If we view an $m\times n$ matrix A with rank r as a mapping from the row space of A to the column space of A, then in light of observations (4) and (5) made earlier, it seems natural to choose ${\mathbf{v}}_1,{\mathbf{v}}_2,\dots ,{\mathbf{v}}_r$ as an orthonormal basis for the row space, since the image vectors

$$A{\mathbf{v}}_1={\sigma }_1{\mathbf{u}}_1,A{\mathbf{v}}_2={\sigma }_2{\mathbf{u}}_2,\dots ,{A{\mathbf{v}}_r=\sigma }_r{\mathbf{u}}_r$$

are mutually orthogonal and the corresponding unit vectors ${\mathbf{u}}_1,{\mathbf{u}}_2,\dots ,{\mathbf{u}}_r$ will form an orthonormal basis for the column space of A. In the case of a $2\times 2$ matrix, the following example illustrates geometrically how one could search for the right singular vectors by moving around the unit circle.

Example 2

Let

$$A=\left[\begin{array}{cc}0.4& \hfill -0.3\\ 0.9& \hfill 1.2\end{array}\right]$$

To find a pair of right singular vectors of A, we must find a pair of orthonormal vectors x and y for which the image vectors Ax and Ay are orthogonal. Choosing the standard basis vectors for ${ℝ}^2$ does not work, for if $\mathbf{x}={\mathbf{e}}_1$ and $\mathbf{y}={\mathbf{e}}_2$, then the image vectors

$$\begin{array}{ccc}A{\mathbf{e}}_1={\mathbf{a}}_1=\left[\begin{array}{c}0.4\\ 0.9\end{array}\right]& \text{and}& A{\mathbf{e}}_2={\mathbf{a}}_2=\left[\begin{array}{c}-0.3\\ \hfill 1.2\end{array}\right]\end{array}$$

are not orthogonal. See Figure 6.5.1.

Figure 6.5.1.

Figure 6.5.1. Full Alternative Text

One way to search for the right singular vectors is to simultaneously rotate this initial pair of vectors around the unit circle and for each rotated pair

$$\begin{array}{cc}{\mathbf{x}}_1=\left[\begin{array}{c}\text{cos }t\\ \sin t\end{array}\right],& \mathbf{y}=\left[\begin{array}{c}-\sin t\\ \hfill \text{cos }t\end{array}\right]\end{array}$$

check to see if Ax and Ay are orthogonal.
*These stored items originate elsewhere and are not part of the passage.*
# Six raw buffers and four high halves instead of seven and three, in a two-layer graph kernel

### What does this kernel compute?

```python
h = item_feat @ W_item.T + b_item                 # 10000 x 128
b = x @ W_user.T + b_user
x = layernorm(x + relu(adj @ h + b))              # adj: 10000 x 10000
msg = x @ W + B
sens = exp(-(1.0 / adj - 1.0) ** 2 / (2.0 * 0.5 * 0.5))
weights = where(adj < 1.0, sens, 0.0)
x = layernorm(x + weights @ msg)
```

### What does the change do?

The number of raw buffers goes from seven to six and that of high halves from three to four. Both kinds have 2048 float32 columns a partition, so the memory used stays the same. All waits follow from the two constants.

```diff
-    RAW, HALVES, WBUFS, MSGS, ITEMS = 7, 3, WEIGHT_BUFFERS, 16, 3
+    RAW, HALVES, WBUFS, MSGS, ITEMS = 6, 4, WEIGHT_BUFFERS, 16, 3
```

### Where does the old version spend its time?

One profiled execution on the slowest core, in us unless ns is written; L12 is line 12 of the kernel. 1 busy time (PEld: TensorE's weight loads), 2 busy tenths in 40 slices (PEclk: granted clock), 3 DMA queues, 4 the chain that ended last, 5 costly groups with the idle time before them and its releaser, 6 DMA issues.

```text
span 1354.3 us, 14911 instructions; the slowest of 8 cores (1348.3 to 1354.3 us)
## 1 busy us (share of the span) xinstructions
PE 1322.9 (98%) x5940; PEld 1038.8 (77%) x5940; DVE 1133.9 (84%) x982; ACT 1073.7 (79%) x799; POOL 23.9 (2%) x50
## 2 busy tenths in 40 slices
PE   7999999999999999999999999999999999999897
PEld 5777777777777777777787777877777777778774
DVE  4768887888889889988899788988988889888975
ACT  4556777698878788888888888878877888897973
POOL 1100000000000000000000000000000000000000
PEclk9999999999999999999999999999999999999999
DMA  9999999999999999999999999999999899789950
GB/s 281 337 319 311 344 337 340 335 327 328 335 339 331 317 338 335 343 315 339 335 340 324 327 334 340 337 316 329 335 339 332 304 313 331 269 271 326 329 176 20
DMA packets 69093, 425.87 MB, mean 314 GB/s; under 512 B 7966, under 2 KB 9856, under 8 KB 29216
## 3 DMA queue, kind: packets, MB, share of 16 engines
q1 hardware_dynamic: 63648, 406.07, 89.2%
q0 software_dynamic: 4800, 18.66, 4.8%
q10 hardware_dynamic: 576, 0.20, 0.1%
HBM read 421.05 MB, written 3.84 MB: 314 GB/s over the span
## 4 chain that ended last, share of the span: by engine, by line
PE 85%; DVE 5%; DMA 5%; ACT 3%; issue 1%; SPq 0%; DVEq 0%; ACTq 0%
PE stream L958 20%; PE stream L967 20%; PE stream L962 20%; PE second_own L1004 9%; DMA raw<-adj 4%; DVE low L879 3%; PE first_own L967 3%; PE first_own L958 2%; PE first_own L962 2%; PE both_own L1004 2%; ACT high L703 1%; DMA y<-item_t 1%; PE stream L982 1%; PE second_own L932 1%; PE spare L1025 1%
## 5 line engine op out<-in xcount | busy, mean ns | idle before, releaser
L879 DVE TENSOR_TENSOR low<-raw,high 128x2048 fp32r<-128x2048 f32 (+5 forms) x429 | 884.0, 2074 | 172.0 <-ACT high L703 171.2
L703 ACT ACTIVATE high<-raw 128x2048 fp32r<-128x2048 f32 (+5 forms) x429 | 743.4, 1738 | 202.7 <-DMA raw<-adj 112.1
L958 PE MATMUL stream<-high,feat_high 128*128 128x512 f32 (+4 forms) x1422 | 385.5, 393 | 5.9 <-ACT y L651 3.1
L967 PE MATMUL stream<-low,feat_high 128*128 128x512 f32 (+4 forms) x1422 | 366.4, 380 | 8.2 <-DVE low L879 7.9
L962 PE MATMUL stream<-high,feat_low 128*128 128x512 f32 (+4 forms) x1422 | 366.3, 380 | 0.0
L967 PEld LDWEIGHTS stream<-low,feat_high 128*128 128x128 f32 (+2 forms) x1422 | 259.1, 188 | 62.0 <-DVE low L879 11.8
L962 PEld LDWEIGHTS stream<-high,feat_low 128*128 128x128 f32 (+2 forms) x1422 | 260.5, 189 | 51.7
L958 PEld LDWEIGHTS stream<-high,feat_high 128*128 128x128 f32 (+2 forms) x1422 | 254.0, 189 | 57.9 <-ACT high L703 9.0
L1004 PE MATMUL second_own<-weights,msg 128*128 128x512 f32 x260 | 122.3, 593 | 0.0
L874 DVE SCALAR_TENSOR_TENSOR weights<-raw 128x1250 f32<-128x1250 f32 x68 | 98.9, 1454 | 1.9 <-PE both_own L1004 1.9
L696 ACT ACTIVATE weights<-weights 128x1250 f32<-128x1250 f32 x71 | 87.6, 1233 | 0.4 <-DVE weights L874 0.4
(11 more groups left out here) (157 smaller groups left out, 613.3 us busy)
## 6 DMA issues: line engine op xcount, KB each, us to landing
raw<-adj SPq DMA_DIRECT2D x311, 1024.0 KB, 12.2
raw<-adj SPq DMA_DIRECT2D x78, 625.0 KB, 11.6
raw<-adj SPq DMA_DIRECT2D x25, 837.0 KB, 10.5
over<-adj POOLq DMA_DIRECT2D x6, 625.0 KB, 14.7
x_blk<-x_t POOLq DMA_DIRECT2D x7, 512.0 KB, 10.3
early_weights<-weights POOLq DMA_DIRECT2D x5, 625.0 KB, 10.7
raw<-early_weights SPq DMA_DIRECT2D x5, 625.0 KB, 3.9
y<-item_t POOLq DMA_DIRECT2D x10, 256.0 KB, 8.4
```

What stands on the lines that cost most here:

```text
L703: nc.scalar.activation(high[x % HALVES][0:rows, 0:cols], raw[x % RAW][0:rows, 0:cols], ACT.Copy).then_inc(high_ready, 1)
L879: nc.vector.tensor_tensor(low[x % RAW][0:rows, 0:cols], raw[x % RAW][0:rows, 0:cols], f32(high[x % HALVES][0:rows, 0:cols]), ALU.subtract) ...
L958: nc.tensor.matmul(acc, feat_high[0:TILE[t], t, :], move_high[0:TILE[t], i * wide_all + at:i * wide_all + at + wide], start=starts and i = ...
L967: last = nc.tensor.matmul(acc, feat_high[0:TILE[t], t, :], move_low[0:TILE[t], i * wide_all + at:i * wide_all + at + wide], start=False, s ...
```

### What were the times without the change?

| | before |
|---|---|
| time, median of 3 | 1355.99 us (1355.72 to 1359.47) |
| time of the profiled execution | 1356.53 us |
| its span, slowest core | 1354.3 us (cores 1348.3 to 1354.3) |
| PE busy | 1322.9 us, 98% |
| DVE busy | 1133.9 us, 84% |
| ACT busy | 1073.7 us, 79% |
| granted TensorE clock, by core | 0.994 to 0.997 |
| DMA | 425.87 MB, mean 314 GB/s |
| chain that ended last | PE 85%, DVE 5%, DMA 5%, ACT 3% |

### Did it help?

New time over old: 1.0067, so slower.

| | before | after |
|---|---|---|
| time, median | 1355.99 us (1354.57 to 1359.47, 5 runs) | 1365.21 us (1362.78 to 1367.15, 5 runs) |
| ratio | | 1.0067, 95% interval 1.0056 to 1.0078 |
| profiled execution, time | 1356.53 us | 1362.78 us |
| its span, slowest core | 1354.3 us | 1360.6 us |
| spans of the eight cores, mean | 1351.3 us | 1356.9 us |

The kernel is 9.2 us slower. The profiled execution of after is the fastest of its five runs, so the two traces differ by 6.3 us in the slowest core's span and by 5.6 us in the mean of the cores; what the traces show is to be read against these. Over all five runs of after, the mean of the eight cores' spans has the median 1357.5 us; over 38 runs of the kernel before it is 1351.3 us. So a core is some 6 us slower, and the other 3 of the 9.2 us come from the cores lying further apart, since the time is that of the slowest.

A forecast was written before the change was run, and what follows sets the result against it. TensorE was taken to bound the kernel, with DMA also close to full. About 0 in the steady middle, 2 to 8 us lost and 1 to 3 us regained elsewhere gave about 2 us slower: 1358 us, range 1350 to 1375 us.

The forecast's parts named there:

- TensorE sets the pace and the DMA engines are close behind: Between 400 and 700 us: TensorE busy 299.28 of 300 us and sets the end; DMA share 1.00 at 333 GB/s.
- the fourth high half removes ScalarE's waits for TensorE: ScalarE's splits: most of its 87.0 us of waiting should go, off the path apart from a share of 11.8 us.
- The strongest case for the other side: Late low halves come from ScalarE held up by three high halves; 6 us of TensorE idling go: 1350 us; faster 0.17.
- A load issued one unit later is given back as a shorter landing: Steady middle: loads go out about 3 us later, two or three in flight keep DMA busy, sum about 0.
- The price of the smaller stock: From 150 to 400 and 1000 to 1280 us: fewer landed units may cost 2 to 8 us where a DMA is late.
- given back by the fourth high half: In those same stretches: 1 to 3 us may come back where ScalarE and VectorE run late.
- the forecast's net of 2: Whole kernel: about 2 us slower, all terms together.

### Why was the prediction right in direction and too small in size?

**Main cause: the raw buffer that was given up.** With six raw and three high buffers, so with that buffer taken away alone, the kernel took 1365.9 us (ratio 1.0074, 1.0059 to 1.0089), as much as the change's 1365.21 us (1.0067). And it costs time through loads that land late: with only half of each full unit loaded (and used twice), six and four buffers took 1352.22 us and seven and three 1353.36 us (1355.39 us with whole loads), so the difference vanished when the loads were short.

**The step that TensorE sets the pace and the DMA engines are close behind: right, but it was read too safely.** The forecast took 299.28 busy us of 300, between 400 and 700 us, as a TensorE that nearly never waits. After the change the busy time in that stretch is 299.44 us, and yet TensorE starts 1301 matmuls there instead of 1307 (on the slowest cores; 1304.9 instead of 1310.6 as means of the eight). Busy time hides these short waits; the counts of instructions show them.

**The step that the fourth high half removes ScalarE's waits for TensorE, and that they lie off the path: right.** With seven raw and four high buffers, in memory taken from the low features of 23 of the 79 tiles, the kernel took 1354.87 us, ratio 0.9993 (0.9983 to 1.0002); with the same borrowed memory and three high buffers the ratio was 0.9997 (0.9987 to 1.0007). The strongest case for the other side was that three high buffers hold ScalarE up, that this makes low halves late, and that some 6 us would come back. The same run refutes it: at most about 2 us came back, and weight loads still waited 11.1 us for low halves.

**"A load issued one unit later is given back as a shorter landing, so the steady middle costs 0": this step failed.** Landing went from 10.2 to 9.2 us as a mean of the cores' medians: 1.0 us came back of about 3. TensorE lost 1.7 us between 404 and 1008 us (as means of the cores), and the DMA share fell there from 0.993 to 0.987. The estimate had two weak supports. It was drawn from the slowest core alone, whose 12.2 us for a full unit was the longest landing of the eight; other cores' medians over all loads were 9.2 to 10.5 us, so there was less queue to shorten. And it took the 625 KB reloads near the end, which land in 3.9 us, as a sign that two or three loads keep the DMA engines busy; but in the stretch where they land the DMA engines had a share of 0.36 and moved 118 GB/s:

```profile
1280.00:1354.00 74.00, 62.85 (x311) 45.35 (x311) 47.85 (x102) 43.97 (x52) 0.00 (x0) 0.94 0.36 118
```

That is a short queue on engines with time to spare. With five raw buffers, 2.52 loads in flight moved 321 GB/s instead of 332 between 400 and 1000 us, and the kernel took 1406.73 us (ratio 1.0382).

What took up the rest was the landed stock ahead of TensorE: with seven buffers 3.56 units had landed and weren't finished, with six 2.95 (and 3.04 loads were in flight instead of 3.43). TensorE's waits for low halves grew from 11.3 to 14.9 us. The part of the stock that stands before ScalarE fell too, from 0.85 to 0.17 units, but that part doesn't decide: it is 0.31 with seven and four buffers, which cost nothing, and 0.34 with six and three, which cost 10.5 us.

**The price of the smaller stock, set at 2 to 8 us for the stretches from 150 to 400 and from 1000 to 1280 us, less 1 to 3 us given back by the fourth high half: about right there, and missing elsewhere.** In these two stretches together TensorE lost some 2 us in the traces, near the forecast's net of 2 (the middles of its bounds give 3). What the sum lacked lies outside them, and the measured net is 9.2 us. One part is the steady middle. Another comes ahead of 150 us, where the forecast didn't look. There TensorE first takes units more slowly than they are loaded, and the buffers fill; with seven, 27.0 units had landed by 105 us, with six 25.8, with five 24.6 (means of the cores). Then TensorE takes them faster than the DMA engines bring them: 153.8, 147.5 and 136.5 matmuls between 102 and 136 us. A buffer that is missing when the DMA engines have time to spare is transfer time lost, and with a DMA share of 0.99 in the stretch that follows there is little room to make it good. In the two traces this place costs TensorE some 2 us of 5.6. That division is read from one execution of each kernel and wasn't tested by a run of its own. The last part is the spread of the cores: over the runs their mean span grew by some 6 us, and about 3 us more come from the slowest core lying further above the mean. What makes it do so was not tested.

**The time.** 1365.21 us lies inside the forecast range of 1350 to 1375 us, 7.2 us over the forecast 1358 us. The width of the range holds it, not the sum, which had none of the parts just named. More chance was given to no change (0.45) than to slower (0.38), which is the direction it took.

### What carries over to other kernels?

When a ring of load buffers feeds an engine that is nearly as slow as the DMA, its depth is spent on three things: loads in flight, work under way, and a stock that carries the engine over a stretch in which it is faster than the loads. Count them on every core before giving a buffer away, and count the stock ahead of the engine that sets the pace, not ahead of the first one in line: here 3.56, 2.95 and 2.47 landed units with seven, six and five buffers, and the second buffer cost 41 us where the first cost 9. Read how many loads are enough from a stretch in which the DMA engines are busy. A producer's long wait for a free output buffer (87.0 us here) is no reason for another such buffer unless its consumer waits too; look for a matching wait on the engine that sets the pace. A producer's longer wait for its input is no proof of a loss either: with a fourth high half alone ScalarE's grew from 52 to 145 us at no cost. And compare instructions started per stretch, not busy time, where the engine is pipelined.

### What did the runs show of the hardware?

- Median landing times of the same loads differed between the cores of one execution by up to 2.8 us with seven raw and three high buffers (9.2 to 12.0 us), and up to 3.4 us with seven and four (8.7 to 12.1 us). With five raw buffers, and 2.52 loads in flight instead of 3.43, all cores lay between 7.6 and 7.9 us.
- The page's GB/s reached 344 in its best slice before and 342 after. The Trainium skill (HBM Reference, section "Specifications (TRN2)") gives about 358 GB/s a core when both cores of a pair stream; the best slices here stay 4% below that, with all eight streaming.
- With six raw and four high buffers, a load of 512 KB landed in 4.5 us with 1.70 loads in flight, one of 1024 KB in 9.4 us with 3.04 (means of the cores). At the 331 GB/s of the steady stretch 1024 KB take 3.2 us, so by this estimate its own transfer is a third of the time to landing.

For the given matrix A, this will happen when the tip of our initial x vector gets rotated to the point (0.6,0.8). It follows that the right singular vectors are

$$\begin{array}{cc}{\mathbf{v}}_1=\left[\begin{array}{c}0.6\\ 0.8\end{array}\right],& {\mathbf{v}}_2=\left[\begin{array}{c}-0.8\\ \hfill 0.6\end{array}\right]\end{array}$$

Since

$$\begin{array}{cc}A{\mathbf{v}}_1=\left[\begin{array}{r}0\\ 1.5\end{array}\right]=1.5{\mathbf{e}}_2,& \begin{array}{cc}\begin{array}{c}\text{and}\end{array}& A{\mathbf{v}}_2=\left[\begin{array}{r}-0.5\\ 0\end{array}\right]=-0.5{\mathbf{e}}_1\end{array}\end{array}$$

it follows that the singular values are ${\sigma }_1=1.5$ and ${\sigma }_2=0.5$, and the left singular vectors are ${\mathbf{u}}_1={\mathbf{e}}_2$ and ${\mathbf{u}}_2={-\mathbf{e}}_1$. See Figure 6.5.2.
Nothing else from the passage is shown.